Right I dont even know if this is possilbe, but can the resolution of the eyes be measures, i.e like you can get a 10 megapixel camera, i guess eyes would be vastly more powerful than any camera, got any ideas?
Certainly they can. The rods and cones in the retina have finite size, as do the sensor elements in a digitial camera. Provided the lens of the eye isn’t the limiting factor, the graininess of the retina limits resolution. Cones in the fovea are about 1-1.5 microns in diameter and 2-2.5 microns apart. Rods are about 2 microns in diameter. The spacing of detectors is denser in the fovea (near the center of your visual field) and sparser the farther away you get.
Visual Acuity – how good the resolution is – depends upon intensity and other conditions, but normal visual acuity is usually pegged at about one minute of arc.
I swiped all this from the beginning of chapter 5 of Warren Smith’s Modern Optical Engineering.
In addition to the spacing of the actual rods and cones, the neural circuits connected to the rods converge more than those connected to cones - quoting from “Sensation and Perception” by Goldstein, “On the average about 120 rods pool their signals to one ganglion cell, but only about 6 cones send signals to a a single ganglion cell”. Hence, when you are using your rods only (i.e. in low light) you have a lot less resolution than when you are using your cones.
True perceptual resolution is more tricky to calculate though, because our visual system performs all sorts of tricks and dodges; with a conventional camera, for example, if you allow the camera to wobble a bit and interpolate a number of consecutive frames, you can derive more genuine detail than the raw pixel resolution is capable of detecting (NB: I’m not talking about the same kind of single-frame resampling/interpolation used by cheap camera and scanner manufacturers to give their products falsely-impressive specifications)

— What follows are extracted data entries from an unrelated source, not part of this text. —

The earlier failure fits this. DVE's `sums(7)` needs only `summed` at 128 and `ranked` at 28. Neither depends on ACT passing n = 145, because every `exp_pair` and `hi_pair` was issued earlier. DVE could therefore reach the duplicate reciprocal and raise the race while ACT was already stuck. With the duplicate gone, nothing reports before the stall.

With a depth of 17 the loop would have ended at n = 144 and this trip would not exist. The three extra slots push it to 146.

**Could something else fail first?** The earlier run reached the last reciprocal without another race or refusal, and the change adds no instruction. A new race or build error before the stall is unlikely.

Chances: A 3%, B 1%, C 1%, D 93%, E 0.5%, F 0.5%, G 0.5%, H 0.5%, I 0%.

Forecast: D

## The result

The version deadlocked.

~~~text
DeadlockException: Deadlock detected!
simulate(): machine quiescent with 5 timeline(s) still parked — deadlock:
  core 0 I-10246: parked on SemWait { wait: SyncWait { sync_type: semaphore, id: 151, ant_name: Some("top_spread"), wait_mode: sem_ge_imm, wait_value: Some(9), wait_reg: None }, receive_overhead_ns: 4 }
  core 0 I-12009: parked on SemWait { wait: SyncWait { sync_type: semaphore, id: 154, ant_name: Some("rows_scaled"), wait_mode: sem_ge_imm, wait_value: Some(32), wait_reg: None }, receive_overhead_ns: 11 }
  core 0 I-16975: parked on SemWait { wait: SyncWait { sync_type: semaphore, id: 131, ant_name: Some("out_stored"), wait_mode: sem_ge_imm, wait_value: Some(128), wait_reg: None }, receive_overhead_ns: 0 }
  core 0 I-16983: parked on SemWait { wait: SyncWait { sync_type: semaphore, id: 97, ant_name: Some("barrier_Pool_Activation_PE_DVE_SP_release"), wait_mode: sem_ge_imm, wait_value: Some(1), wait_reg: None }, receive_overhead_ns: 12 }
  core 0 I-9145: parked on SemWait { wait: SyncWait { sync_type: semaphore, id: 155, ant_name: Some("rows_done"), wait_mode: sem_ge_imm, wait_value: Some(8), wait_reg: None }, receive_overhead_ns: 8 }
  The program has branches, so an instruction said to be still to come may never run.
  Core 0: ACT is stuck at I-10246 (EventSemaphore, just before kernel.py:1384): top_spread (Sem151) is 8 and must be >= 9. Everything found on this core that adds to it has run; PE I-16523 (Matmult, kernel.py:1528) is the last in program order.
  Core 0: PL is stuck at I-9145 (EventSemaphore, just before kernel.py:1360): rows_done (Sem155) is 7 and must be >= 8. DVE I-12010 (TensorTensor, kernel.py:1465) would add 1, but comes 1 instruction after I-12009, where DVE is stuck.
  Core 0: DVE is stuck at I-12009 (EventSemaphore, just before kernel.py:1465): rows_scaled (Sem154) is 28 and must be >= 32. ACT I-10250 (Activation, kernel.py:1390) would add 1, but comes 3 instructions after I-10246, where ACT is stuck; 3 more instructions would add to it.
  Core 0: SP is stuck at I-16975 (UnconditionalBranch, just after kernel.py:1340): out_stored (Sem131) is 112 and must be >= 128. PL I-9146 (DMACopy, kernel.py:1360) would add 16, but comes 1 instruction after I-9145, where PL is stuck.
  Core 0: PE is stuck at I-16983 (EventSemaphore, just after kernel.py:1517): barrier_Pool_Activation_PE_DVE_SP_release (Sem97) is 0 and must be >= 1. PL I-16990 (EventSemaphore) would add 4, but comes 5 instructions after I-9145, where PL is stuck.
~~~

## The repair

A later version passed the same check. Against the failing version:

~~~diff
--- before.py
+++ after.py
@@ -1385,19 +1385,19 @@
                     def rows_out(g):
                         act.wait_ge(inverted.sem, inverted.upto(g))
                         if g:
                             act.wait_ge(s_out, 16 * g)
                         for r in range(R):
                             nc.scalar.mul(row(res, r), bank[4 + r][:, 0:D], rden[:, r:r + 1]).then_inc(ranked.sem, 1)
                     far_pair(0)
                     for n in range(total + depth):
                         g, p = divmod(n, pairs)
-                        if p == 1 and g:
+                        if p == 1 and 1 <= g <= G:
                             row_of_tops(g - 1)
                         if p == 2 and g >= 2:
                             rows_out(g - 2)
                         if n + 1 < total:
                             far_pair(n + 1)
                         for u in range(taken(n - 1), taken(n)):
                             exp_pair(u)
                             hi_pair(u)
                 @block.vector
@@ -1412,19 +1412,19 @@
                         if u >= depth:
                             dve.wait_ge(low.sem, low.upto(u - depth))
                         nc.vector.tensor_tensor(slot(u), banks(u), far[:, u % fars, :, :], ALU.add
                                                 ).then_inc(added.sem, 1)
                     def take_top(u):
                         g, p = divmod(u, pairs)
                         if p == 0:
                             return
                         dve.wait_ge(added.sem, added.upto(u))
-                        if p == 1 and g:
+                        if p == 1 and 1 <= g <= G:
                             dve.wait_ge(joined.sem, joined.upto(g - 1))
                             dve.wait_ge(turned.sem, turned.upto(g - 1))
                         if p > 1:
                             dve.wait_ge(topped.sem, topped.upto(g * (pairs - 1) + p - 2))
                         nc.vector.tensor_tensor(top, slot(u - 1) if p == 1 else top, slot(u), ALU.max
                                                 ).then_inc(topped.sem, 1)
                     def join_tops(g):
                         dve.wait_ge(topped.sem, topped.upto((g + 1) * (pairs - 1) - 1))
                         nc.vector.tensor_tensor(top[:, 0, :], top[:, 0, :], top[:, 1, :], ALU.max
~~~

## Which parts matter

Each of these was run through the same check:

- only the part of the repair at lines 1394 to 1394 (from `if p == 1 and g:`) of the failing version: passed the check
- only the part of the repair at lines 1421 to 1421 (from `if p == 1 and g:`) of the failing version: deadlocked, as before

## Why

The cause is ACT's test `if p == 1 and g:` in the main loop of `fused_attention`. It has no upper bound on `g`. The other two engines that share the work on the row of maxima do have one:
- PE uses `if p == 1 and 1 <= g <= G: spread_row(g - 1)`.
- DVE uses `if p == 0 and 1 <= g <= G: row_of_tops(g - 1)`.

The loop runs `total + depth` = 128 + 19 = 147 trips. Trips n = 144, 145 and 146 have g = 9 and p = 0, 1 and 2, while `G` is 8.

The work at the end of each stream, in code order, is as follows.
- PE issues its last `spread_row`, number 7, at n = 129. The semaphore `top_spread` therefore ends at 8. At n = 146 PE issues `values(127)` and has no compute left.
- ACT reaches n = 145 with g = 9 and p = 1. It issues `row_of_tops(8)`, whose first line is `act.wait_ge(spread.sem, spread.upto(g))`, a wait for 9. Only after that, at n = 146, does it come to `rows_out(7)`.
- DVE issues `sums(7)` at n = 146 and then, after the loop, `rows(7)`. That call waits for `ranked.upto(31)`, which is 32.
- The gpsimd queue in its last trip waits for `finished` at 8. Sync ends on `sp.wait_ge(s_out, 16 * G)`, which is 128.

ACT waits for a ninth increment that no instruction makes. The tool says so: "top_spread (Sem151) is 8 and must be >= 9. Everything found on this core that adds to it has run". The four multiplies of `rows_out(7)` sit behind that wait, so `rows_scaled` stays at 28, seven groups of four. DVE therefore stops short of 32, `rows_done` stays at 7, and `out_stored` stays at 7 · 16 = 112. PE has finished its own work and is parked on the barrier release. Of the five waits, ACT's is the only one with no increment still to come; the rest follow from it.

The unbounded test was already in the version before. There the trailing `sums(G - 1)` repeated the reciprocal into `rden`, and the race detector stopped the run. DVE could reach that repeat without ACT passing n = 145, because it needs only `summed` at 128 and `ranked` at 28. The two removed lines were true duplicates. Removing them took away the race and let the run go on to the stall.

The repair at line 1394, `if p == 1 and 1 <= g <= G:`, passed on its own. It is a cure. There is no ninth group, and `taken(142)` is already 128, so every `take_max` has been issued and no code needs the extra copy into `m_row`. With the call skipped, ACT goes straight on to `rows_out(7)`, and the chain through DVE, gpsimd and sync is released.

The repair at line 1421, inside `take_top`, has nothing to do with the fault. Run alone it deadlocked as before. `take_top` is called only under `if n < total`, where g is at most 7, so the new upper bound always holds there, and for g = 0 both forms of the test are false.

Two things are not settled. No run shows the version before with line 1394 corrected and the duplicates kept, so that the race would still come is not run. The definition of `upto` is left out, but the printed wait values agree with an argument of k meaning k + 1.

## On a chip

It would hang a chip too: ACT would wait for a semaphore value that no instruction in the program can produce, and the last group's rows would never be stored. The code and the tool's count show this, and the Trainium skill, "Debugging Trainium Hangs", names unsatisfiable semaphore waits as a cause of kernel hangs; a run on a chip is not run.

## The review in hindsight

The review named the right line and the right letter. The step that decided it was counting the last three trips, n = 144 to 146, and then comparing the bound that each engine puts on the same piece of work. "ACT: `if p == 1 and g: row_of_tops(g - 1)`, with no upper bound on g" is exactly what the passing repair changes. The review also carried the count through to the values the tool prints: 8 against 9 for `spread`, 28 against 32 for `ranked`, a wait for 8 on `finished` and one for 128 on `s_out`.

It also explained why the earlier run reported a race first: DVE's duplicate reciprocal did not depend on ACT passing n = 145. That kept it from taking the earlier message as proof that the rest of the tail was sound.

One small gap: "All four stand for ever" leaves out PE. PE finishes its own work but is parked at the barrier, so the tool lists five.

There’s a professor at MIT who claims the elements of the retina either are or can be witred together in a way to give you hyperresolution (which seems very different from what Canadjun writes). I personally don’t know exactly how it’s wired up, but for practical purposes, things work pretty much as Smith’s book says. I doubt if any of us can wobble our heads and process the result in a Mangetoutian manner to exceede resolution specs. We’re stuck with our eyes as is.
We don’t need to wobble our heads, we merely use ocular tremors
According to Britannica visual acuity under really good light can be as good as 30 sec. of arc and under normal daylight is about 1 minute.
As an illustration of what this means, it is not necessay to print photos ( for viewing at 1 foot or 30 cm under good light) with a resolution of better than about 300 dots/ inch.
The 300 dpi number provided by David Simmons is correct according to publishing “lore,” (which has lots of tradition and experience, but is a little short on the scientific analysis). But that number comes with some caveats.
Generally, 300dpi color is considered photographic to casual observation, but someone who’s trying to see the pixels will still see them. Generally 600-1200 dpi (numbers between those values are rarely used) is assumed to be imperceptible.
The numbers are higher in black and white, especially with fine detail like fonts. Here, you may have to go as high as 2400 dpi for deliberate inspection not to show pixelation artifacts.
(All of these, of course, assume standard viewing distances: a foot or so, and unmagnified).
A film photograph is generally 2500-3500 “dpi”, although of course the “pixels” are of uneven size and shape, and not arranged in a grid, hiding a multitude of sins. Also, this number may be (I can’t find the cite at the moment) for the (small) negative rather than the final printed image. This resolution is almost certainly overkill for the human eye, as shown by the fact that you can “blow up” photos quite a bit before you start losing clarity.
Unfortunately, I don’t think any of this answers the OP’s question, because as Mangetout pointed out, you get frame-to-frame and motion effects as well, so the apparently resolution of the eye will be higher than it’s “static” resolution. I think you’d have to test it; and I’m having trouble figuring out how you could design a test for a “single frame” of the eye and still be able to test detail detection.